# [PROBLEM]
All lines in the records that carry the string "EngineType" are to be shown.

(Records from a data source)

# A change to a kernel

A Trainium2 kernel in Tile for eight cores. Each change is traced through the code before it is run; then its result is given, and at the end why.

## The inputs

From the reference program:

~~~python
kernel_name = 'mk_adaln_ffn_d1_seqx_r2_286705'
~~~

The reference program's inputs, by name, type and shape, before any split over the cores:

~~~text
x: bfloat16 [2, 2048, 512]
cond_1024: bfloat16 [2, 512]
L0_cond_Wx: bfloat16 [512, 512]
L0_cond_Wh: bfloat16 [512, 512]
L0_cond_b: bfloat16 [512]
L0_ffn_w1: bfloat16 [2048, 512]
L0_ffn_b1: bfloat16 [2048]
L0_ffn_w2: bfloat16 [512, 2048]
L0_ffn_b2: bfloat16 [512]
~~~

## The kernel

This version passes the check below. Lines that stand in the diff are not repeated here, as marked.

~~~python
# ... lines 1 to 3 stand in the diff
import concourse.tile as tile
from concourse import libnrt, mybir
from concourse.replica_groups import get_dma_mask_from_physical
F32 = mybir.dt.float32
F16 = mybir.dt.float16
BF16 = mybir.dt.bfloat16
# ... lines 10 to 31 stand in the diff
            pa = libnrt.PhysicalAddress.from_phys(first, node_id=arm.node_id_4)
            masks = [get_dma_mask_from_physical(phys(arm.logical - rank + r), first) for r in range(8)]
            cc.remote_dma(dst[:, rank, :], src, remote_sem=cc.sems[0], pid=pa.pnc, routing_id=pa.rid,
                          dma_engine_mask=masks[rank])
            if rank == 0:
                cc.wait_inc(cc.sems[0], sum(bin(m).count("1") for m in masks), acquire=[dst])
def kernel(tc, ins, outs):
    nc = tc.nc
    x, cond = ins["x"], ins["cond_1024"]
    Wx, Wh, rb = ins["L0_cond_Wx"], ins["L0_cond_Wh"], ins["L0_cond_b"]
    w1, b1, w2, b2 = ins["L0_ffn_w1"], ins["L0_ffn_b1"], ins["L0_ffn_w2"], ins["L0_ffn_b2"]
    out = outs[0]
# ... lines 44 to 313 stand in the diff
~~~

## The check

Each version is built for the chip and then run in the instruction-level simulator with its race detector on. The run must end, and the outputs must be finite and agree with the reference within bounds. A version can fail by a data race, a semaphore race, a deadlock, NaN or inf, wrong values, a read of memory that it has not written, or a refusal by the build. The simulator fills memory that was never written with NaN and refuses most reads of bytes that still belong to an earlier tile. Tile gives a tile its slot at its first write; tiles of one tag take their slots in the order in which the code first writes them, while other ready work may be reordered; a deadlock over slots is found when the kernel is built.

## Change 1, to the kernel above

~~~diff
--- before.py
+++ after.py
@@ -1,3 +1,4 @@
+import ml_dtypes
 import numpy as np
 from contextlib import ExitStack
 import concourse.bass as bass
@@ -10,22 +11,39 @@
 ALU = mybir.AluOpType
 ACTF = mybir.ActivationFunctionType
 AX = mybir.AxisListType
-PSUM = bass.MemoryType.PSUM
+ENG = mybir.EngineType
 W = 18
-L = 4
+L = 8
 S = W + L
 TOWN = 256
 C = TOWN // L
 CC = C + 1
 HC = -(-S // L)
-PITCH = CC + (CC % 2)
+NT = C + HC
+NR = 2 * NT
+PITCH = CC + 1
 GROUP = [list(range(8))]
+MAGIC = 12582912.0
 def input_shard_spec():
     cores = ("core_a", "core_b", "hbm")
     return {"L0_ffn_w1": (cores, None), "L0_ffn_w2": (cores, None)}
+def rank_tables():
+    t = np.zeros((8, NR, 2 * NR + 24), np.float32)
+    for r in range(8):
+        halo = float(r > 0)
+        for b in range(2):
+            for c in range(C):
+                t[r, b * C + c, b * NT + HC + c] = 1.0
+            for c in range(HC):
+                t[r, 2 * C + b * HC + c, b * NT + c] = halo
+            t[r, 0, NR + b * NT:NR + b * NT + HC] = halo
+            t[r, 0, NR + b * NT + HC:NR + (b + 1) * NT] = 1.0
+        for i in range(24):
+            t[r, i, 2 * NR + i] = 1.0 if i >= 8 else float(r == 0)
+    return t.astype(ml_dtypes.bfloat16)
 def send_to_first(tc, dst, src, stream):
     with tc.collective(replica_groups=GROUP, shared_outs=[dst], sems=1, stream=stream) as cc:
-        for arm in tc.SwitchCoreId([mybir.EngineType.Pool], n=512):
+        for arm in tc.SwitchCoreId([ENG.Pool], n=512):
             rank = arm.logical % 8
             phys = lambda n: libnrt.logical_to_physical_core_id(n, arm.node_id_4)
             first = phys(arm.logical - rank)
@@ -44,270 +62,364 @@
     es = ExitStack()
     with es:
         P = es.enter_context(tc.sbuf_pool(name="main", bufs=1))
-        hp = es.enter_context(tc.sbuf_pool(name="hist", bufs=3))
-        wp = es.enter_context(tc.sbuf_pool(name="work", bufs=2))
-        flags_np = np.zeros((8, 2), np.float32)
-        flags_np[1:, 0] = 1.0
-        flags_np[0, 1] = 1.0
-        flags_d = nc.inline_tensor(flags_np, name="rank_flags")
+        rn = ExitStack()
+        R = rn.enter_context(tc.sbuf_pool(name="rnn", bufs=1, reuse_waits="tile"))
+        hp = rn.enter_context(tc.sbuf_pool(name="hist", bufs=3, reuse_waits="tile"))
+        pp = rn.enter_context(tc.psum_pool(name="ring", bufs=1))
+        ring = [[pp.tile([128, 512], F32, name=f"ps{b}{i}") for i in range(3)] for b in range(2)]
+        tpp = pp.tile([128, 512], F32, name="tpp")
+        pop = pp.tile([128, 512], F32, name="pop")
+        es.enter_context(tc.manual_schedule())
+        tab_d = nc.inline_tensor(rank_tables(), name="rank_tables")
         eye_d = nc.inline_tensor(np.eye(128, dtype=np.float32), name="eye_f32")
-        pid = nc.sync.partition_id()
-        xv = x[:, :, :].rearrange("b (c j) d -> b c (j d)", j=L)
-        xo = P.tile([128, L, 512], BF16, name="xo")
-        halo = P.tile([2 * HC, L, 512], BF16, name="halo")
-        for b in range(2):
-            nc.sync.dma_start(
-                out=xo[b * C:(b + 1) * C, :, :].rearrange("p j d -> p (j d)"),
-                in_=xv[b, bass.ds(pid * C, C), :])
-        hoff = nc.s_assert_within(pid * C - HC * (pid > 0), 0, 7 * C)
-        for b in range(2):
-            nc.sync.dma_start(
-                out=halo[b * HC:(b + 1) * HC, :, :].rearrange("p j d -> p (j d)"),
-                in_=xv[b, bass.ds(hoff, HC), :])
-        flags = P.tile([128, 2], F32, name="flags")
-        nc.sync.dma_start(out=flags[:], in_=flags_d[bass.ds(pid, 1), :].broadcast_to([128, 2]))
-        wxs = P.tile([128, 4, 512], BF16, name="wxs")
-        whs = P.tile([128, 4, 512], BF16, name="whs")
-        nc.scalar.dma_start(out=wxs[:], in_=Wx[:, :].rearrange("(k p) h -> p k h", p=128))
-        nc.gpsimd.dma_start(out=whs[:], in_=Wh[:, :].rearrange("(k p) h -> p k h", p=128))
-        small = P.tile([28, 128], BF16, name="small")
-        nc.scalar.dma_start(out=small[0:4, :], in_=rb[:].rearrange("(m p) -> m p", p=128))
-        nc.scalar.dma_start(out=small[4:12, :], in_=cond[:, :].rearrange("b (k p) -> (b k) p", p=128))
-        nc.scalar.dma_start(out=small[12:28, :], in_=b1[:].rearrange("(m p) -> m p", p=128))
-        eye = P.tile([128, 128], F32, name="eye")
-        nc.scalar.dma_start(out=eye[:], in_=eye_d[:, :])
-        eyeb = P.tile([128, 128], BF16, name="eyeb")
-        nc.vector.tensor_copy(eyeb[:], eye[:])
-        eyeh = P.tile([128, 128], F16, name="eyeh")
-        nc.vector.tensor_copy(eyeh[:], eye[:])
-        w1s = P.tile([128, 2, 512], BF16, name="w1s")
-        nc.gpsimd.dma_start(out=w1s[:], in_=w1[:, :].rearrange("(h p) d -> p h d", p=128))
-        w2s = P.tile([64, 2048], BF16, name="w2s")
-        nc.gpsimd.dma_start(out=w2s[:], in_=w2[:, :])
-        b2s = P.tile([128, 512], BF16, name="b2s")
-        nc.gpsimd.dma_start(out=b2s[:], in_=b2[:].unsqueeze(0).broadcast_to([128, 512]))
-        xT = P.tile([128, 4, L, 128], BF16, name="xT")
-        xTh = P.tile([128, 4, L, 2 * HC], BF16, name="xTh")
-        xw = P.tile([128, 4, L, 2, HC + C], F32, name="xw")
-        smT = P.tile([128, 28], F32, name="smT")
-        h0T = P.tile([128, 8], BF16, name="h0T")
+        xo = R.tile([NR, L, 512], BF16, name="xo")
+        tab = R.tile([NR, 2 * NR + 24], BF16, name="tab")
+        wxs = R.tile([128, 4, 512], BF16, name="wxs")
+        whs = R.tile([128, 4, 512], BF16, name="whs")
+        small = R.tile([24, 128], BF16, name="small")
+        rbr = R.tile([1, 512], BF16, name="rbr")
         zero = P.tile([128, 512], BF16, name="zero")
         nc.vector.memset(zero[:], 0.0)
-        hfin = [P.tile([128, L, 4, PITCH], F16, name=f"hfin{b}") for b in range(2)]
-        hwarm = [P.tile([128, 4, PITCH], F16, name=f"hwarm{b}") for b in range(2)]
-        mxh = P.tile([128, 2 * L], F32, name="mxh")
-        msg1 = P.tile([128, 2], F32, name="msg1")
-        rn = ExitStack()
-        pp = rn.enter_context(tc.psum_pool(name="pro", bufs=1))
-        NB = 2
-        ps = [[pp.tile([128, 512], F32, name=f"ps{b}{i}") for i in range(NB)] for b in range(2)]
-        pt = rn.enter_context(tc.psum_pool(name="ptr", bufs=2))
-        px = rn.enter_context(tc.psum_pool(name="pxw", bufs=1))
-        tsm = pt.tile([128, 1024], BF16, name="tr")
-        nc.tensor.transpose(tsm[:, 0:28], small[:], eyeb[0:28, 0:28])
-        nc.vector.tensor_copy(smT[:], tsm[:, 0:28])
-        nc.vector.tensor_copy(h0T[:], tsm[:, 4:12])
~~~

# [YOUR RESPONSE]
+ENG = mybir.EngineType
-        for arm in tc.SwitchCoreId([mybir.EngineType.Pool], n=512):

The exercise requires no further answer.